Unraveling the epigenetic vulnerabilities of recurrent group3 medulloblastoma

Primary supervisor: Laura Donovan, UCL

Secondary supervisor: Roberto Bellelli, Queen Mary University of London

Project

One of the most significant unmet clinical challenges in paediatric oncology is the development of novel therapeutic strategies for recurrent medulloblastoma (R-MB). Following upfront conventional treatments, R-MB occurs in 30% of cases and is near universally fatal, accounting for 10% of all childhood cancer deaths. Standard clinical care at relapse typically focuses on palliation rather than a cure. Routine biopsies of R-MBs have only begun in the last 5-years, as surgery at time of recurrence is associated with significant morbidity; consequently, biological material for interrogation has historically been very rare. Paediatric oncology therapies have commonly been designed using treatment-naïve biopsies but tested in phase I/II trials on children with recurrent disease [1]; unsurprisingly, no successful therapies exist for the treatment of R-MB.

Until recently, assumptions were made that R-MB is identical to the primary tumour and response to therapy will be the same; however, recent evidence suggests that >40% added genetic defects emerge at relapse, with mutations in epigenetic regulators accounting for the majority of genetic pertubations [2,3]. Opportunities for therapeutic exploitation remain poorly understood as the genomics do not yet point to targetable biology. Epigenetic modifications alter DNA accessibility and chromatin structure overtime, regulating patterns of gene expression, without altering the genome sequence itself. This interchangeable nature represents a therapeutically relevant target for primary and R-MB.
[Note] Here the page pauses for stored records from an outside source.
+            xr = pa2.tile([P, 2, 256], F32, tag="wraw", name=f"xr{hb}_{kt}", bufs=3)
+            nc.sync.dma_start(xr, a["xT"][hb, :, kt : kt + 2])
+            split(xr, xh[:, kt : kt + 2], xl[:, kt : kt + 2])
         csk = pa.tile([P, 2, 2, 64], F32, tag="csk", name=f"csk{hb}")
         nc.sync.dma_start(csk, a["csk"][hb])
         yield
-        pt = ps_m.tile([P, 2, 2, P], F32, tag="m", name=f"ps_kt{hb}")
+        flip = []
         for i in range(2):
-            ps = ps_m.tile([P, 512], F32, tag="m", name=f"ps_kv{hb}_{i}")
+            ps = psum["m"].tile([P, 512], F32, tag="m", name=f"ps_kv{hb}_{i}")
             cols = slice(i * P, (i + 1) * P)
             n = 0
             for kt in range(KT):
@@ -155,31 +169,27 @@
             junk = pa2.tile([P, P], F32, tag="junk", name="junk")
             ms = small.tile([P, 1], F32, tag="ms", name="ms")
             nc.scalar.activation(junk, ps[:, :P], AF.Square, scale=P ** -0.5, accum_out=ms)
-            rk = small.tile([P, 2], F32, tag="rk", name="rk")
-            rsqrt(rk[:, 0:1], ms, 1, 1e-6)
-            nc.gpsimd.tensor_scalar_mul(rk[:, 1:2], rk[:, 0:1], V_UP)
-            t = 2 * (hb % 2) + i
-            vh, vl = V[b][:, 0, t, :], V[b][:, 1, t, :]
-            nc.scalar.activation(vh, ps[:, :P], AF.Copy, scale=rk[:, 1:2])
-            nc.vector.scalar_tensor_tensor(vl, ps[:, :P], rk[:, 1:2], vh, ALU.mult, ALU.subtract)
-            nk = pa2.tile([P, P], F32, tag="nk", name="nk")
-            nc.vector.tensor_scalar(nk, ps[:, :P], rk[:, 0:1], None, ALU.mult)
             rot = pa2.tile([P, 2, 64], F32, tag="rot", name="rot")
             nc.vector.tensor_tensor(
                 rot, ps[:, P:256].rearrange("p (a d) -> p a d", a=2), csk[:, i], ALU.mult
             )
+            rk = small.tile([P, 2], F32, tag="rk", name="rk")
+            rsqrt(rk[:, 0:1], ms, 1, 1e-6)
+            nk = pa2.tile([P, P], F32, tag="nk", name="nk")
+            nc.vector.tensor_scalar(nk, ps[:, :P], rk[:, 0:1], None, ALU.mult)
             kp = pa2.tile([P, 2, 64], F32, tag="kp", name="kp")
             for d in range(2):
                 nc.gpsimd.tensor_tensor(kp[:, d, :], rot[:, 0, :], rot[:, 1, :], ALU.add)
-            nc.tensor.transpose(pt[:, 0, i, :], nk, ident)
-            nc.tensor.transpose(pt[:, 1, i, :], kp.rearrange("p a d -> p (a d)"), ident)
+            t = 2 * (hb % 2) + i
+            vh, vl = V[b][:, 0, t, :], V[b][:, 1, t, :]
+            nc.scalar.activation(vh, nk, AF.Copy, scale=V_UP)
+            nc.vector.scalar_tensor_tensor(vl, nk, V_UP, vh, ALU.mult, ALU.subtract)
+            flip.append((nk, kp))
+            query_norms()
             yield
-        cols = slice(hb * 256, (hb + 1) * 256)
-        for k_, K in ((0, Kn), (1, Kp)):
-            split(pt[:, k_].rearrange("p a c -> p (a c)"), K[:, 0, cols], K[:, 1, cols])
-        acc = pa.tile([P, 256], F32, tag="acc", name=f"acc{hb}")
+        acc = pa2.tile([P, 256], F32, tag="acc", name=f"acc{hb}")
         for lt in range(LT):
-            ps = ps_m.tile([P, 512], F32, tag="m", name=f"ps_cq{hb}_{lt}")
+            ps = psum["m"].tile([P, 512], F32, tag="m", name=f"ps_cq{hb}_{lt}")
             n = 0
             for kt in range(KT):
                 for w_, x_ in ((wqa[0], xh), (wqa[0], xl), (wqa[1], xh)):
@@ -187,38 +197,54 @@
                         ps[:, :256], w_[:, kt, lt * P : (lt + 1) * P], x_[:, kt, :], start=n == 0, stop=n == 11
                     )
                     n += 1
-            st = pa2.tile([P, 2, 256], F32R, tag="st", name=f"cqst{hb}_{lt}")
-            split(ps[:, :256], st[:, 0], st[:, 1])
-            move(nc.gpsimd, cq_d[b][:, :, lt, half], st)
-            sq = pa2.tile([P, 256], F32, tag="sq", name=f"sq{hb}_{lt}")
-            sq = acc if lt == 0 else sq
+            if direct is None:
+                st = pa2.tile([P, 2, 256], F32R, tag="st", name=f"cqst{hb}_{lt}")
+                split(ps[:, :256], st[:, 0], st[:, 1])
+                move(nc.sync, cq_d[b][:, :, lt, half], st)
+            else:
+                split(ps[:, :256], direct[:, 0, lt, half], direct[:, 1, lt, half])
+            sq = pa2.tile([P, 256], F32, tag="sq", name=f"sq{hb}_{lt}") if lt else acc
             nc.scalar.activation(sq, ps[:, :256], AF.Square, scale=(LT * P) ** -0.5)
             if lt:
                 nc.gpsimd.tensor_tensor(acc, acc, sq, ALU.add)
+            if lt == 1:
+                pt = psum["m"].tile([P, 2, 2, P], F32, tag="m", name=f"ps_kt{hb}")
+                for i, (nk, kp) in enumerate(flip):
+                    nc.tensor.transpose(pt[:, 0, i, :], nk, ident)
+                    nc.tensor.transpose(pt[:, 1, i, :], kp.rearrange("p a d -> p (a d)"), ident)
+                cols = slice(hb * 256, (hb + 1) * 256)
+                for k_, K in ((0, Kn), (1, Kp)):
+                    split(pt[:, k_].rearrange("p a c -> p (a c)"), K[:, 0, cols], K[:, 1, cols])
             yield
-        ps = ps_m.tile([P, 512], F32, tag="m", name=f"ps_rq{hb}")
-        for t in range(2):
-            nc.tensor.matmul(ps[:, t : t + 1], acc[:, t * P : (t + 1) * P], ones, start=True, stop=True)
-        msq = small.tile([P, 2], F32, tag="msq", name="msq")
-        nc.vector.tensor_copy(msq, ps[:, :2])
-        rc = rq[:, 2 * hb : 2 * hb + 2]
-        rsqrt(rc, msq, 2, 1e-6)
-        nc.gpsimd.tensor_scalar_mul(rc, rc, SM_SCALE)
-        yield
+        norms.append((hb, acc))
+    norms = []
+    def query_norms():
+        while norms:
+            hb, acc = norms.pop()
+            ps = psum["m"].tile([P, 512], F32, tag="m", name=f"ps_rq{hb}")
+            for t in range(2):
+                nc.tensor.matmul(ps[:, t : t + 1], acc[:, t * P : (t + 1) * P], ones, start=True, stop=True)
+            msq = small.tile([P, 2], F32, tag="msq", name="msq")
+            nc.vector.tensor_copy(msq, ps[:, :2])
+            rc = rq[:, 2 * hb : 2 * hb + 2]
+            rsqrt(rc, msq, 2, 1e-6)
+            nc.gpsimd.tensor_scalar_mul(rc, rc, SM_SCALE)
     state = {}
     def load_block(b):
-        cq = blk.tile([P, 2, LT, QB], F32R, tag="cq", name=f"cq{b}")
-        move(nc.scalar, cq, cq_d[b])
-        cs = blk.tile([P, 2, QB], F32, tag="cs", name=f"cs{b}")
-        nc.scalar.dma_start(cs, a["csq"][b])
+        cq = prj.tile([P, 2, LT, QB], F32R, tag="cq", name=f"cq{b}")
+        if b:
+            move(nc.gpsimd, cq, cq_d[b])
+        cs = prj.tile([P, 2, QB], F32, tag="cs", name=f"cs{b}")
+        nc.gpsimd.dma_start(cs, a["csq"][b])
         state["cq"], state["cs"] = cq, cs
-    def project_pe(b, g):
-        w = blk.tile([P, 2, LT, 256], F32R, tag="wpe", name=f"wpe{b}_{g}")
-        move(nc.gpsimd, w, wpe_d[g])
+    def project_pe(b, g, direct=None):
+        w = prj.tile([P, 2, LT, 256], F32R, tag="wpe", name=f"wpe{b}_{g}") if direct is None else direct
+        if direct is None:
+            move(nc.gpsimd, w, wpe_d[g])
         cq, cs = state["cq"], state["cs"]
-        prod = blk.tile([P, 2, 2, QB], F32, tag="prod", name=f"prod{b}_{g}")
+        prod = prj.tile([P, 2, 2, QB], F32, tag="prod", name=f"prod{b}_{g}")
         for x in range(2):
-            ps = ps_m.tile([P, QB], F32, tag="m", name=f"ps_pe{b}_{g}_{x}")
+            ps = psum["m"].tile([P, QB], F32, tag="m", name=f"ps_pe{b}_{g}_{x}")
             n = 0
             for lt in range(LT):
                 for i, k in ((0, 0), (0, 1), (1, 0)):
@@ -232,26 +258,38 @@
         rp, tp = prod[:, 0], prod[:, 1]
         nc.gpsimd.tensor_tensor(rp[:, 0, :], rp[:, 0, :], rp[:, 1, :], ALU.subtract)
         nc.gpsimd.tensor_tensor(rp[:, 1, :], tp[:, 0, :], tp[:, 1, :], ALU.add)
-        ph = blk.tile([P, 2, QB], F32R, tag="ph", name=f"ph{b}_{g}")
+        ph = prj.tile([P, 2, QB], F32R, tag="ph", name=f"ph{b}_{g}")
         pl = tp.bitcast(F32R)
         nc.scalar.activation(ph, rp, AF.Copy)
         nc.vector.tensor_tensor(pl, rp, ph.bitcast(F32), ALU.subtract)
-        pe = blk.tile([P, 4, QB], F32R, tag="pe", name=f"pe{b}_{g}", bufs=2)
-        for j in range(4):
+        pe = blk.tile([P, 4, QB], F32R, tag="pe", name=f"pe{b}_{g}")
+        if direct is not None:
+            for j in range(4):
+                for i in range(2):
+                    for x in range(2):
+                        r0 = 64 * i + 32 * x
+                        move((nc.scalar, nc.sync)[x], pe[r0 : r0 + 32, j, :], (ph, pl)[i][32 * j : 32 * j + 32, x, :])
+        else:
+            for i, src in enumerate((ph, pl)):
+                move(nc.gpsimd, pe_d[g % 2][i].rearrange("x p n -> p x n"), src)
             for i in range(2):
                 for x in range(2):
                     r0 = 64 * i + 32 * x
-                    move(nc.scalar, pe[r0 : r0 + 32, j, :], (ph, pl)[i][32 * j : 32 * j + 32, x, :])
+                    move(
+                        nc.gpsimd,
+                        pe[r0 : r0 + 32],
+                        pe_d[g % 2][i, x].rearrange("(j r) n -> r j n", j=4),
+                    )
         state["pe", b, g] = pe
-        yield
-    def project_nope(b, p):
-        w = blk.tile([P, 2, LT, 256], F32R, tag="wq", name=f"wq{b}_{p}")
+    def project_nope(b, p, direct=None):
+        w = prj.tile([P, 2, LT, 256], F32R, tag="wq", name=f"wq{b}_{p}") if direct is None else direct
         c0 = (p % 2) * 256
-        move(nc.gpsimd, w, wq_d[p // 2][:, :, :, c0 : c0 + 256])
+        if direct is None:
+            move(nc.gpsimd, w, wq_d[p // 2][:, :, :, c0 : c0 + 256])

The lead supervisor demonstrated immune priming with epigenetic agents plus immunotherapy as powerful cerebellar tumour therapeutics [4]. We propose to build upon this using epigenetic CRISPR libraries to identify therapeutic vulnerabilities in primary and R-MB models, for validation in immune-competent mouse models for rapid clinical translation (Figure 1A)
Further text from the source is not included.